--- Task input ---
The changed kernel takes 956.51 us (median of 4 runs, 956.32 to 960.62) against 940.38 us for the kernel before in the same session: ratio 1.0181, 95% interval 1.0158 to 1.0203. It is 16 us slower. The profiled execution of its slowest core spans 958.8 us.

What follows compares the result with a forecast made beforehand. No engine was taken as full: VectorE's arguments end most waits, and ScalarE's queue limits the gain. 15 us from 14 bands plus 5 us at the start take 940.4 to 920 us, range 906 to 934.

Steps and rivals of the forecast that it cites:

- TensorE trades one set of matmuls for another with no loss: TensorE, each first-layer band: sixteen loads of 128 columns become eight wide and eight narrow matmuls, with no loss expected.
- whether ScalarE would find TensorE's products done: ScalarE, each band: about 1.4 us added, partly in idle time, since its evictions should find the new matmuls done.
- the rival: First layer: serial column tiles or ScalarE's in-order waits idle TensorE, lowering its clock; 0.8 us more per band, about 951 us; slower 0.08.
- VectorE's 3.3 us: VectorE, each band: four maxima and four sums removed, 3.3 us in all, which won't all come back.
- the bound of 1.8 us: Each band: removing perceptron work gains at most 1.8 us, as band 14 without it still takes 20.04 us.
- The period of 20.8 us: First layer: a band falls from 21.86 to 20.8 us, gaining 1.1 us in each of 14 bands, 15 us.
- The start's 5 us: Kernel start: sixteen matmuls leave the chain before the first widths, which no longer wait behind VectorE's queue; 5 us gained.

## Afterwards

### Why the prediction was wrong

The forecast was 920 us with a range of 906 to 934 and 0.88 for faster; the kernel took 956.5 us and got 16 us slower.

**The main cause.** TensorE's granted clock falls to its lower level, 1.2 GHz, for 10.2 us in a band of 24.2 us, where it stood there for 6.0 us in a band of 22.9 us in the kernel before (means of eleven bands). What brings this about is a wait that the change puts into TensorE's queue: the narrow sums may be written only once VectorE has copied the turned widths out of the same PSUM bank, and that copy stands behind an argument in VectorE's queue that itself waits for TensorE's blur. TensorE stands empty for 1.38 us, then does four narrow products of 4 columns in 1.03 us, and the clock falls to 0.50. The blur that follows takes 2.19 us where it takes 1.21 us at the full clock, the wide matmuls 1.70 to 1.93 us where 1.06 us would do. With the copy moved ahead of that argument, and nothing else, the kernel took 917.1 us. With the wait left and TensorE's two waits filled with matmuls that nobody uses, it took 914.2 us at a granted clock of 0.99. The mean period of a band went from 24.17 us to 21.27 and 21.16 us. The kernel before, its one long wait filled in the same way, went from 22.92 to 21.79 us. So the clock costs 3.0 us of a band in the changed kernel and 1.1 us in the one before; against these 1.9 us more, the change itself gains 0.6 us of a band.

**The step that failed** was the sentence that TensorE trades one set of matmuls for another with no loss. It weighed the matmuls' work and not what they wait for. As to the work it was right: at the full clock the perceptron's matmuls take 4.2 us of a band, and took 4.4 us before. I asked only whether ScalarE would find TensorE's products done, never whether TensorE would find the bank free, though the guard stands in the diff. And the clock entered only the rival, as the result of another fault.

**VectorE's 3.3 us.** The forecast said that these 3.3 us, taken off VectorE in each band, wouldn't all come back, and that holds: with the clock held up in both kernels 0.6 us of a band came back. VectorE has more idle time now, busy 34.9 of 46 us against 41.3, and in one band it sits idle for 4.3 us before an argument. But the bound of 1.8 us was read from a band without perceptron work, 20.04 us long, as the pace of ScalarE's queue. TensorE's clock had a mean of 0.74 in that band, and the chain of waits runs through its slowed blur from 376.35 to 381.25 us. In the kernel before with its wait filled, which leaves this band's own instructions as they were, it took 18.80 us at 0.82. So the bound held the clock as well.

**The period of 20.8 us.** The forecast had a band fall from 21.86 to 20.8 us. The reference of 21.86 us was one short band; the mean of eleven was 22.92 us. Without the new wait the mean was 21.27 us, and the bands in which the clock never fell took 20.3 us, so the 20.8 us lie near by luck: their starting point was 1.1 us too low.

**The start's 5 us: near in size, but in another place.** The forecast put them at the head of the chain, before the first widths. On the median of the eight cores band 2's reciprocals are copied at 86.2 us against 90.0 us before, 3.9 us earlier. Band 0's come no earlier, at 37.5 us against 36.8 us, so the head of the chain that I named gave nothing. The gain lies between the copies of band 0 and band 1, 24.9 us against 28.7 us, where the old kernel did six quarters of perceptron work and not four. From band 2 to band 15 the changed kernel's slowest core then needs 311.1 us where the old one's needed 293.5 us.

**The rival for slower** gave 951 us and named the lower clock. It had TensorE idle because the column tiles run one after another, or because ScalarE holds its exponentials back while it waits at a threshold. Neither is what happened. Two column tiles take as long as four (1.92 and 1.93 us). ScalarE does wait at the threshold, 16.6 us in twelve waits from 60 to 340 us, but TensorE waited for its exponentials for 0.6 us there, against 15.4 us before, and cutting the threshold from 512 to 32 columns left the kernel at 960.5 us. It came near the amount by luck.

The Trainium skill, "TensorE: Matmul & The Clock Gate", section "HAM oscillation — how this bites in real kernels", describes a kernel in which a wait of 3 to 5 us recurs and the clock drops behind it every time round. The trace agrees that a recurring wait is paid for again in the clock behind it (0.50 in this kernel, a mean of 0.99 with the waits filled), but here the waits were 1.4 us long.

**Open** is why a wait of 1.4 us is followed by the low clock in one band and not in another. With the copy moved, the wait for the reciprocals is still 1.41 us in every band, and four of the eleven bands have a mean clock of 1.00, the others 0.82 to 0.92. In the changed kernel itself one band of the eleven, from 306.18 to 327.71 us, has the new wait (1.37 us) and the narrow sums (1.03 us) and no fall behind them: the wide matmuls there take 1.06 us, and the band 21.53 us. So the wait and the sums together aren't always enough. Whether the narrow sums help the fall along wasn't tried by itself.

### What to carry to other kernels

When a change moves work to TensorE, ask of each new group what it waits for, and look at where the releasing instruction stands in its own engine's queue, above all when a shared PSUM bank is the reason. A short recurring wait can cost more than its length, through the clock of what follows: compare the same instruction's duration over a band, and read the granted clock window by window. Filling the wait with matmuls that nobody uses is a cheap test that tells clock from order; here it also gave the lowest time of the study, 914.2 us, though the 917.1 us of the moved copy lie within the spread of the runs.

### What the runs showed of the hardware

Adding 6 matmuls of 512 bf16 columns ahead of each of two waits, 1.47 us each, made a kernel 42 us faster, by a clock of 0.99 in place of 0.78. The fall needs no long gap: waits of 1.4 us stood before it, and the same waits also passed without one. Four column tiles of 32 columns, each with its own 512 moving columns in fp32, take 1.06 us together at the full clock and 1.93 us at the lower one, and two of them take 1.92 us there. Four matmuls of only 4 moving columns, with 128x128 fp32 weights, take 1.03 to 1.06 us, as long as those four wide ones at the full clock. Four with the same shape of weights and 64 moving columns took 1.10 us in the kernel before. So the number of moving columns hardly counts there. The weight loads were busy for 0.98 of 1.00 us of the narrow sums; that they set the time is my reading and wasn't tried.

--- Task requirements ---
Including any blank lines, repeat the data exactly.

--- Response below ---
The changed kernel takes 956.51 us (median of 4 runs, 956.32 to 960.62) against 940.38 us for the kernel before in the same session: ratio 1.0181, 95% interval 1.0158 to 1.0203. It is 16 us slower. The profiled execution of its slowest core spans 958.8 us.

What follows compares the result with a forecast made beforehand. No engine was taken as full: VectorE's arguments end most waits, and ScalarE's queue limits the gain. 15 us from 14 bands plus 5 us at the start take 940.4 to 920 us, range 906 to 934.

Steps and rivals of the forecast that it cites:

- TensorE trades one set of matmuls for another with no loss: TensorE, each first-layer band: sixteen loads of 128 columns become eight wide and eight narrow matmuls, with no loss expected.
- whether ScalarE would find TensorE's products done: ScalarE, each band: about 1.4 us added, partly in idle time, since its evictions should find the new matmuls done.
- the rival: First layer: serial column tiles or ScalarE's in-order waits idle TensorE, lowering its clock; 0.8 us more per band, about 951 us; slower 0.08.
- VectorE's 3.3 us: VectorE, each band: four maxima and four sums removed, 3.3 us in all, which won't all come back.
- the bound of 1.8 us: Each band: removing perceptron work gains at most 1.8 us, as band 14 without it still takes 20.04 us.
- The period of 20.8 us: First layer: a band falls from 21.86 to 20.8 us, gaining 1.1 us in each of 14 bands, 15 us.
- The start's 5 us: Kernel start: sixteen matmuls leave the chain before the first widths, which no longer wait behind VectorE's queue; 5 us gained.

## Afterwards

### Why the prediction was wrong

The forecast was 920 us with a range of 906 to 934 and 0.88 for faster; the kernel took 956.5 us and got 16 us slower.

**The main cause.** TensorE's granted clock falls to its lower level, 1.2 GHz, for 10.2 us in a band of 24.2 us, where it stood there for 6.0 us in a band of 22.9 us in the kernel before (means of eleven bands). What brings this about is a wait that the change puts into TensorE's queue: the narrow sums may be written only once VectorE has copied the turned widths out of the same PSUM bank, and that copy stands behind an argument in VectorE's queue that itself waits for TensorE's blur. TensorE stands empty for 1.38 us, then does four narrow products of 4 columns in 1.03 us, and the clock falls to 0.50. The blur that follows takes 2.19 us where it takes 1.21 us at the full clock, the wide matmuls 1.70 to 1.93 us where 1.06 us would do. With the copy moved ahead of that argument, and nothing else, the kernel took 917.1 us. With the wait left and TensorE's two waits filled with matmuls that nobody uses, it took 914.2 us at a granted clock of 0.99. The mean period of a band went from 24.17 us to 21.27 and 21.16 us. The kernel before, its one long wait filled in the same way, went from 22.92 to 21.79 us. So the clock costs 3.0 us of a band in the changed kernel and 1.1 us in the one before; against these 1.9 us more, the change itself gains 0.6 us of a band.

**The step that failed** was the sentence that TensorE trades one set of matmuls for another with no loss. It weighed the matmuls' work and not what they wait for. As to the work it was right: at the full clock the perceptron's matmuls take 4.2 us of a band, and took 4.4 us before. I asked only whether ScalarE would find TensorE's products done, never whether TensorE would find the bank free, though the guard stands in the diff. And the clock entered only the rival, as the result of another fault.

**VectorE's 3.3 us.** The forecast said that these 3.3 us, taken off VectorE in each band, wouldn't all come back, and that holds: with the clock held up in both kernels 0.6 us of a band came back. VectorE has more idle time now, busy 34.9 of 46 us against 41.3, and in one band it sits idle for 4.3 us before an argument. But the bound of 1.8 us was read from a band without perceptron work, 20.04 us long, as the pace of ScalarE's queue. TensorE's clock had a mean of 0.74 in that band, and the chain of waits runs through its slowed blur from 376.35 to 381.25 us. In the kernel before with its wait filled, which leaves this band's own instructions as they were, it took 18.80 us at 0.82. So the bound held the clock as well.

**The period of 20.8 us.** The forecast had a band fall from 21.86 to 20.8 us. The reference of 21.86 us was one short band; the mean of eleven was 22.92 us. Without the new wait the mean was 21.27 us, and the bands in which the clock never fell took 20.3 us, so the 20.8 us lie near by luck: their starting point was 1.1 us too low.

**The start's 5 us: near in size, but in another place.** The forecast put them at the head of the chain, before the first widths. On the median of the eight cores band 2's reciprocals are copied at 86.2 us against 90.0 us before, 3.9 us earlier. Band 0's come no earlier, at 37.5 us against 36.8 us, so the head of the chain that I named gave nothing. The gain lies between the copies of band 0 and band 1, 24.9 us against 28.7 us, where the old kernel did six quarters of perceptron work and not four. From band 2 to band 15 the changed kernel's slowest core then needs 311.1 us where the old one's needed 293.5 us.

**The rival for slower** gave 951 us and named the lower clock. It had TensorE idle because the column tiles run one after another, or because ScalarE holds its exponentials back while it waits at a threshold. Neither is what happened. Two column tiles take as long as four (1.92 and 1.93 us). ScalarE does wait at the threshold, 16.6 us in twelve waits from 60 to 340 us, but TensorE waited for its exponentials for 0.6 us there, against 15.4 us before, and cutting the threshold from 512 to 32 columns left the kernel at 960.5 us. It came near the amount by luck.

The Trainium skill, "TensorE: Matmul & The Clock Gate", section "HAM oscillation — how this bites in real kernels", describes a kernel in which a wait of 3 to 5 us recurs and the clock drops behind it every time round. The trace agrees that a recurring wait is paid for again in the clock behind it (0.50 in this kernel, a mean of 0.99 with the waits filled), but here the waits were 1.4 us long.

**Open** is why a wait of 1.4 us is followed by the low clock in one band and not in another. With the copy moved, the wait for the reciprocals is still 1.41 us in every band, and four of the eleven bands have a mean clock of 1.00, the others 0.82 to 0.92. In the changed kernel itself one band of the eleven, from 306.18 to 327.71 us, has the new wait (1.37 us) and the narrow sums (1.03 us) and no fall behind them: the wide matmuls there take 1.06 us, and the band 21.53 us. So the wait and the sums together aren't always enough. Whether the narrow sums help the fall along wasn't tried by itself.

### What to carry to other kernels

When a change moves work to TensorE, ask of each new group what it waits for, and look at where the releasing instruction stands in its own engine's queue, above all when a shared PSUM bank is the reason. A short recurring wait can cost more than its length, through the clock of what follows: compare the same instruction's duration over a band, and read the granted clock window by window. Filling the wait with matmuls that nobody uses is a cheap test that tells clock from order; here it also gave the lowest time of the study, 914.2 us, though the 917.1 us of the moved copy lie within the spread of the runs.

### What the runs showed of the hardware

Adding 6 matmuls of 512 bf16 columns ahead of each of two waits, 1.47 us each, made a kernel 42 us faster, by a clock of 0.99 in place of 0.78. The fall needs no long gap: waits of 1.4 us stood before it, and the same waits also passed without one. Four column tiles of 32 columns, each with its own 512 moving columns in fp32, take 1.06 us together at the full clock and 1.93 us at the lower one, and two of them take 1.92 us there. Four matmuls of only 4 moving columns, with 128x128 fp32 weights, take 1.03 to 1.06 us, as long as those four wide ones at the full clock. Four with the same shape of weights and 64 moving columns took 1.10 us in the kernel before. So the number of moving columns hardly counts there. The weight loads were busy for 0.98 of 1.00 us of the narrow sums; that they set the time is my reading and wasn't tried.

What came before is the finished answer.